Dataset items:

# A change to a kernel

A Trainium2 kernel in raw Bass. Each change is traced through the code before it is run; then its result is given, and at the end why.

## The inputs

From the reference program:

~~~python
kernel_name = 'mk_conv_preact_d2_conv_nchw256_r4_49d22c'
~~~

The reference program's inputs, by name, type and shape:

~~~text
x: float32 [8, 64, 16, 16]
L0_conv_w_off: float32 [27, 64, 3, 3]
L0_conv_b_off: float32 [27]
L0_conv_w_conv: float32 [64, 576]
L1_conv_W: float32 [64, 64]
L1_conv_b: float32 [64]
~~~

-- Task to carry out --
Return every line above in which the string "change" occurs.

-- Response box --
# A change to a kernel
A Trainium2 kernel in raw Bass. Each change is traced through the code before it is run; then its result is given, and at the end why.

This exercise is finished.